• Stored items

· · · ·

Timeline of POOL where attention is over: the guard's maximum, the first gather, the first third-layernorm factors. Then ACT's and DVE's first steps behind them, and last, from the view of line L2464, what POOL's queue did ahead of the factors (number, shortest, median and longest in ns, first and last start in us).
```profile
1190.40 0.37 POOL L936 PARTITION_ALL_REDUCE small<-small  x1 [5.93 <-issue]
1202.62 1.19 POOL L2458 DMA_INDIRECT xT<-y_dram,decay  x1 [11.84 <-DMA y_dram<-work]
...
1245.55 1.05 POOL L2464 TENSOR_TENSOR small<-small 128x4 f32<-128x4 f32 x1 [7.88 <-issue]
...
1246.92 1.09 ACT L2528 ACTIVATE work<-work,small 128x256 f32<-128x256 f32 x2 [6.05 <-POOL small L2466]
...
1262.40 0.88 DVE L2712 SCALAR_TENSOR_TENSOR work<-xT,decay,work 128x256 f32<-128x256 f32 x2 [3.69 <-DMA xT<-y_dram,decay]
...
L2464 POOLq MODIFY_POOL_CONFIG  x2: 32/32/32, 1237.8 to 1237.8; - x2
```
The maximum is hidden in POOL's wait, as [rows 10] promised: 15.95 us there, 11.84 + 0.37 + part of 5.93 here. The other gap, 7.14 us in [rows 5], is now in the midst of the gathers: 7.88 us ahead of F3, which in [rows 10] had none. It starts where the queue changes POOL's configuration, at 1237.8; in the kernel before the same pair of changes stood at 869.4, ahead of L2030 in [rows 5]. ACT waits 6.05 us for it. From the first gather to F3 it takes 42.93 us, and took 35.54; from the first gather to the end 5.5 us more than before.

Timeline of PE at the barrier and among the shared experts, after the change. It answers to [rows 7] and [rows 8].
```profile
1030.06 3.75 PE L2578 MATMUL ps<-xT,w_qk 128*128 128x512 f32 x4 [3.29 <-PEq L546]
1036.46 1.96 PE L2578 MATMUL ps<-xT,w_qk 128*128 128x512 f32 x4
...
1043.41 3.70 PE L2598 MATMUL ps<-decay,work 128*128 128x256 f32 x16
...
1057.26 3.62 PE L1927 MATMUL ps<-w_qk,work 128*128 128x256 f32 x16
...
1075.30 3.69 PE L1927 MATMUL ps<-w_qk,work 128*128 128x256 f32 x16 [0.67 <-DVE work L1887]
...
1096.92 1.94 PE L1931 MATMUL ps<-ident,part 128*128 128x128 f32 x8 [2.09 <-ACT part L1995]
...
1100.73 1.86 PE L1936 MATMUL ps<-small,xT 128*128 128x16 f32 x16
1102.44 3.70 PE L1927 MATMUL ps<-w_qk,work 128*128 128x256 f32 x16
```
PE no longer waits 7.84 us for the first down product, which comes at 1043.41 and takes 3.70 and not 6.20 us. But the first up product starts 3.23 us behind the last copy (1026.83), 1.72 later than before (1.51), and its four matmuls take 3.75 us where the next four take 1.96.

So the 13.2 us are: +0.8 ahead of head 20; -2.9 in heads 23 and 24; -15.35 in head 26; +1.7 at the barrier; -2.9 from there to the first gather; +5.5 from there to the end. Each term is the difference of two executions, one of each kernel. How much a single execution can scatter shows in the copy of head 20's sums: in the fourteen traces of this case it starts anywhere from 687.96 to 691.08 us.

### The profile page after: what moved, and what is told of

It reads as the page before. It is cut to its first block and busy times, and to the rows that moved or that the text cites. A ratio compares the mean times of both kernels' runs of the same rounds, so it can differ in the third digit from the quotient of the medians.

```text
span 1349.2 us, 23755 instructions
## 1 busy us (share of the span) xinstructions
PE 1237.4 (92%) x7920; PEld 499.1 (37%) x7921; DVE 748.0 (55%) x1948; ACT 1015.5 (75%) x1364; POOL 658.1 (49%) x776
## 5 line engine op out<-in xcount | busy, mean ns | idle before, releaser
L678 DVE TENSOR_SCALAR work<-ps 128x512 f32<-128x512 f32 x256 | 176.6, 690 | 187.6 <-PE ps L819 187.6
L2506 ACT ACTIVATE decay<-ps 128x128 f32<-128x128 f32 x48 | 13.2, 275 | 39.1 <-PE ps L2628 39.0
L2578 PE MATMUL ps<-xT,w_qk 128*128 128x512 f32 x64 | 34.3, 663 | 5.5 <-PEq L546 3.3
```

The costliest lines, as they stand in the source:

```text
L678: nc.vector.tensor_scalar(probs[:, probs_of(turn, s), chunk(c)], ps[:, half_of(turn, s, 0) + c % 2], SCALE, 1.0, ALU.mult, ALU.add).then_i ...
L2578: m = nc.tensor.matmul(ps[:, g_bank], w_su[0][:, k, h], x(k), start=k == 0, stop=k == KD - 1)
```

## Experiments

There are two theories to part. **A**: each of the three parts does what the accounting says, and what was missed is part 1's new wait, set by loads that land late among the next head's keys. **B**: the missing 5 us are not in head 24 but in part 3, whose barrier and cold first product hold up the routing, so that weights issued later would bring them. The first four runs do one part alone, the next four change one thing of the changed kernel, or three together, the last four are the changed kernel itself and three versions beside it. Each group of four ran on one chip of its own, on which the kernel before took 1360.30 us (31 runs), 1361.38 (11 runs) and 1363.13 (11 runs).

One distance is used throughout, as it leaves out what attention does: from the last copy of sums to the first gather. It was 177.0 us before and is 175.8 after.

· · · ·

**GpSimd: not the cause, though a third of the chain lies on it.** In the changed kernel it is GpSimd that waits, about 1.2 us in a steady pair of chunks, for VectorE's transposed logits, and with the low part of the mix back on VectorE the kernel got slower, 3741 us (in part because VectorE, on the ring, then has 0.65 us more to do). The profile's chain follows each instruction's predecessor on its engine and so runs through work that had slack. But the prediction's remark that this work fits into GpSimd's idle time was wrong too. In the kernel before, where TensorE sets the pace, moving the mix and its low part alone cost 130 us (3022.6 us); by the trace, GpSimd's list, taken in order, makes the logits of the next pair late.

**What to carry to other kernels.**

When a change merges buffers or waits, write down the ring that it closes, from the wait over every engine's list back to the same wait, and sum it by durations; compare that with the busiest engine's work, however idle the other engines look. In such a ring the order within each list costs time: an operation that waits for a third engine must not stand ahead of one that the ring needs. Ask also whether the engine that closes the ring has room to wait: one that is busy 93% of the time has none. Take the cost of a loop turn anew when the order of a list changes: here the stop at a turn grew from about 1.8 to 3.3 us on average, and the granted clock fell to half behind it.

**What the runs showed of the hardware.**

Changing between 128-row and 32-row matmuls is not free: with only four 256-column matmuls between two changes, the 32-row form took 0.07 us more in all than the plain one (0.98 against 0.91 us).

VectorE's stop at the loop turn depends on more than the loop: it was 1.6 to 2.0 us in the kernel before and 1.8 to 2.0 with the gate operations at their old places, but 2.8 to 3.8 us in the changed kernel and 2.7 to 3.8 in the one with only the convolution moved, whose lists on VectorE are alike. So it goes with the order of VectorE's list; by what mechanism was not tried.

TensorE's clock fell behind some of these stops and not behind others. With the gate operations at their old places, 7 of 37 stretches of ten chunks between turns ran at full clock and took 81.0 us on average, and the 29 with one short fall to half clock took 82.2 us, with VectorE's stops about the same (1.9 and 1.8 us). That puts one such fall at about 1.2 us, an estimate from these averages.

· · · ·

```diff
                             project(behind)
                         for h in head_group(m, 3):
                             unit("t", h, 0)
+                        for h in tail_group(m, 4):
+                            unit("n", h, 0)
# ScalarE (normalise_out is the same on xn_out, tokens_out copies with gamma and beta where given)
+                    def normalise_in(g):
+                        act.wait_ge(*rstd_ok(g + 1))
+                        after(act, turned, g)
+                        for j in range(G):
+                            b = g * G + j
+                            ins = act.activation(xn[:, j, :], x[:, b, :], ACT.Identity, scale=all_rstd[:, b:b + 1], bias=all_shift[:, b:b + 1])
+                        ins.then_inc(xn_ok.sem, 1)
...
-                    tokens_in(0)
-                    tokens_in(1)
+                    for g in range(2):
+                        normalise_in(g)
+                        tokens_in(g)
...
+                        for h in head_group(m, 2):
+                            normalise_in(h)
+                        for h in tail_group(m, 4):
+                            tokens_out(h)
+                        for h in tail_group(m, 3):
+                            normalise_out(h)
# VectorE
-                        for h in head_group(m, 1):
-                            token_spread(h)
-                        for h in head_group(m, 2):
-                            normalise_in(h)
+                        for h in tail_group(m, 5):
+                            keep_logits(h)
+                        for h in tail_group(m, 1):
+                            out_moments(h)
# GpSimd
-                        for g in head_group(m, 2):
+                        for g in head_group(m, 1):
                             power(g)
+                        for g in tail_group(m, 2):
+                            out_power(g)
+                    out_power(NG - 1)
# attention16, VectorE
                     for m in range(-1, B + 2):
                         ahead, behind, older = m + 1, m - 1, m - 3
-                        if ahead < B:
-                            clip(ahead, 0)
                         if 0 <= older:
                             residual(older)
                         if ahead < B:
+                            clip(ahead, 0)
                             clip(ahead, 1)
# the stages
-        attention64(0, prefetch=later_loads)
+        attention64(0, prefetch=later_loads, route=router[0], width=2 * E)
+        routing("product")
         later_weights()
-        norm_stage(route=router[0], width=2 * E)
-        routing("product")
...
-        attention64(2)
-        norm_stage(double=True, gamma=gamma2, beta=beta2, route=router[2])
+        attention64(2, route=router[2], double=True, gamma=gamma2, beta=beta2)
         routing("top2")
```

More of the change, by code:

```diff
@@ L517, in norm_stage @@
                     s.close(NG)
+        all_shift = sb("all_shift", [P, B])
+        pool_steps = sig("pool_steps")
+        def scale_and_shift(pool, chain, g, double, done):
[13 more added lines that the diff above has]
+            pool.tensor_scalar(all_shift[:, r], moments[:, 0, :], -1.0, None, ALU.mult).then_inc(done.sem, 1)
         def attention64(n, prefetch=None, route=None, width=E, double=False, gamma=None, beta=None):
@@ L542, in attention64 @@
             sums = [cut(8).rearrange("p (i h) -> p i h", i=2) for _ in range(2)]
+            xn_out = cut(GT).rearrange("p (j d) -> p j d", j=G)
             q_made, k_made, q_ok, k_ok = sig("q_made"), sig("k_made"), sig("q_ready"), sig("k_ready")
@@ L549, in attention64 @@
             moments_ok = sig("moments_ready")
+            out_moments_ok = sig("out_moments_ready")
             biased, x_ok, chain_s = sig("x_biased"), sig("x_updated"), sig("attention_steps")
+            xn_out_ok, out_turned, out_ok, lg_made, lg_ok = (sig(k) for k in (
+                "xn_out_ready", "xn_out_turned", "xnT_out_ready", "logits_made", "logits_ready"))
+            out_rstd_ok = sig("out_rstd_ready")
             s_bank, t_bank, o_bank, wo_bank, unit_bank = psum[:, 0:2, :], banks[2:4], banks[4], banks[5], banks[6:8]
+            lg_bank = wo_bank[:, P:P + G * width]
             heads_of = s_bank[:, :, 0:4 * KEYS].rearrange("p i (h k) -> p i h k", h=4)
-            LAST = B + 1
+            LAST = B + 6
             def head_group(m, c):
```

· · · ·

• How to complete this task
Tally the lines in the records above that contain the word "done", and give only that number.

• Finished exercise
2